La piattaforma di e-commerce è accusata di truffa. L’AGC ha bloccato l’accesso ai siti Internet. Ma l’inibizione è la modalità corretta per evitare gli abusi? Gli esperti dicono di no

L’Autorità Garante per la Concorrenza e il Mercato (AGCM) ha oscurato il network Private Outlet, accusato di “gravi e lesivi comportamenti nei confronti dei consumatori“. I siti Private Outlet gestiscono marche di moda famose, da Valentino a Ferrè. La Guardia di Finanza ha bloccato l’accesso ai contenuti online attraverso gli ISP. La piattaforma di e-commerce è accusata di aver consegnato la merce in grave ritardo o non averla consegnata, senza diritto al risarcimento. L’accusa è di proporre “contenuti idonei ad indurre in errore i consumatori in merito alla disponibilità dei prodotti offerti in vendita“. Le accuse sono gravi, tuttavia, è il metodo adottato dall’Authority a indurre perplessità.

Nel bollettino dell’AGCM è infatti citato un indirizzo IP con una serie di indirizzi web, da bloccare, ma, secondo l’esperto Stefano Quintarelli, l’inibizione dell’indirizzo IP potrebbe non essere sufficiente ad evitare il perpetuarsi delle truffe: “E se cambia indirizzo IP? È ancora corrispondente? E se cambiano nome? Ribadisco, se è uno che truffa, non è meglio disporre agli intermediari di pagamento di NON processare i pagamenti?“.

L’avvocato ed esperto di diritto Internet Fulvio Sarzana di S. Ippolito, osserva che non è stata contestata la contraffazione, ma l’AGCM si sia arrogata lo strumento del blocco, travalicando le proprie prerrogative. Fulvio Sarzana scrive sul suo blog: “Un’altra Autorità amministrativa indipendente ovvero l’Antitrust, ( e non l’AGCOM che ha rivendicato a sé tale compito per il tema del copyright)  per la prima volta in Italia decide di imporre autonomamente  a 218  provider italiani l’inibizione  all’accesso per i propri utenti in relazione ad alcuni portali di vendita di prodotti outlet residenti all’estero”.

Rincara la dose l’avvocato Guido Scorza, parlando di vaso colmo: “(…) il recente provvedimento con il quale l’Autorità per la concorrenza ed il mercato ha ordinato a tutti i provider italiani di bloccare l’accesso all’indirizzo IP attraverso il quale sono accessibili i siti internet di una società rea di aver posto in essere una serie di pratiche commerciali scorrette, potrebbe rappresentare la goccia che lo fa traboccare“.

L‘inibizione all’accesso ai siti Internet è un tema scottante: in primo luogo, per via dell’intervista del professor Valerio Onida a La Repubblica, in cui afferma di aver dato parere favorevole all’AgCom in tema di filtri ai siti stranieri; in secondo luogo, perché il caso Vajont si era concluso con una sentenza per diffamazione per il blogger, ma contro il blocco indiscriminato degli accessi.

Nel caso Moncler era intervenuta la magistratura.
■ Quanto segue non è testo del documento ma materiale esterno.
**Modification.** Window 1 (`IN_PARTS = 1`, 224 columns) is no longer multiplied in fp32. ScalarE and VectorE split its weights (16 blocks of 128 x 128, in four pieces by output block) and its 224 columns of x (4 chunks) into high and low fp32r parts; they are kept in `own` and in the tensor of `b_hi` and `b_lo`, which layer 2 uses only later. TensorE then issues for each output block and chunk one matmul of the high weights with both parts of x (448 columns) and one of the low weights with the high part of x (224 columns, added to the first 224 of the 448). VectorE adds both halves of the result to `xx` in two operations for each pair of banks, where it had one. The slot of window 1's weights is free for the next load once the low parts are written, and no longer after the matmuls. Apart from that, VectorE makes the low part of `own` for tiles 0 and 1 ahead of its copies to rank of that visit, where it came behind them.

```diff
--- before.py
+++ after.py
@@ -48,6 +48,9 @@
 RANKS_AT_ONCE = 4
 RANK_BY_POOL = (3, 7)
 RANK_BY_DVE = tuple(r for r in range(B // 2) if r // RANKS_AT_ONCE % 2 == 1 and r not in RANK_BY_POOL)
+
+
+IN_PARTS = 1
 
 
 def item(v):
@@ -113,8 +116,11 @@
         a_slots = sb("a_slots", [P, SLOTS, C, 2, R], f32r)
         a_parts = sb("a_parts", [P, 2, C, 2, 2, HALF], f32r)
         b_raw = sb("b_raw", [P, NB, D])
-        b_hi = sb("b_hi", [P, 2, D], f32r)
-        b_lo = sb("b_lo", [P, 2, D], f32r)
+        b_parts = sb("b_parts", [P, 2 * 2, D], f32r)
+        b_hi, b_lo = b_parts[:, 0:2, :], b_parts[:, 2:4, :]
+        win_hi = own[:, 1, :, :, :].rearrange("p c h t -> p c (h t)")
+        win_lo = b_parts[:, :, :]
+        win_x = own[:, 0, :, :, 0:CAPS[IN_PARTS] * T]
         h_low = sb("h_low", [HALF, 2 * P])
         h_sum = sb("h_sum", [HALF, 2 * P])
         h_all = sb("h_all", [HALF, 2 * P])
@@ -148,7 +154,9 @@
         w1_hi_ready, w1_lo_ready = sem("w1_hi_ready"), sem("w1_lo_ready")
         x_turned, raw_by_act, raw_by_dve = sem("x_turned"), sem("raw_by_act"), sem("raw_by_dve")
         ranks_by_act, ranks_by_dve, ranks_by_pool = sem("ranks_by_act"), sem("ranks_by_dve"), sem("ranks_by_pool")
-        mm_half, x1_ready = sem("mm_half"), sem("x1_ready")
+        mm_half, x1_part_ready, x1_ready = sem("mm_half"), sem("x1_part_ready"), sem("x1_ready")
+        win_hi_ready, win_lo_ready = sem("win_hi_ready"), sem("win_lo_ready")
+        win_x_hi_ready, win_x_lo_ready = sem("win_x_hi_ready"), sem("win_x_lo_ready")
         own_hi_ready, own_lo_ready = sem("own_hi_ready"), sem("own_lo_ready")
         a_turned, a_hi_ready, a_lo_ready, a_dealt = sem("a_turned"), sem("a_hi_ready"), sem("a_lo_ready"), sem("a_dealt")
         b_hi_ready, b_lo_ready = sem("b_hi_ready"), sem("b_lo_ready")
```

Invece ora l’AGCM, va oltre. Conclude Fulvio Sarzana di S. Ippolito: “Si tratta, va ricordato, dell’esercizio  di un potere cautelare ( che ha tutte le caratteristiche di un  sequestro preventivo penale)  che l’Antitrust evidentemente ritiene di possedere anche nei confronti di soggetti che non compiono alcuna attività illecita, in ciò distinguendosi da quanto pacificamente  stabilito dalle pronunce giudiziali in sede penale che hanno sempre attribuito tale potere alla magistratura ordinaria“.

Prove tecniche di attribuzione filtri alle Authority, bypassando la magistratura? Il dubbio è lecito visto che il cartellino rosso dell’AGCM è stato qualcosa di più.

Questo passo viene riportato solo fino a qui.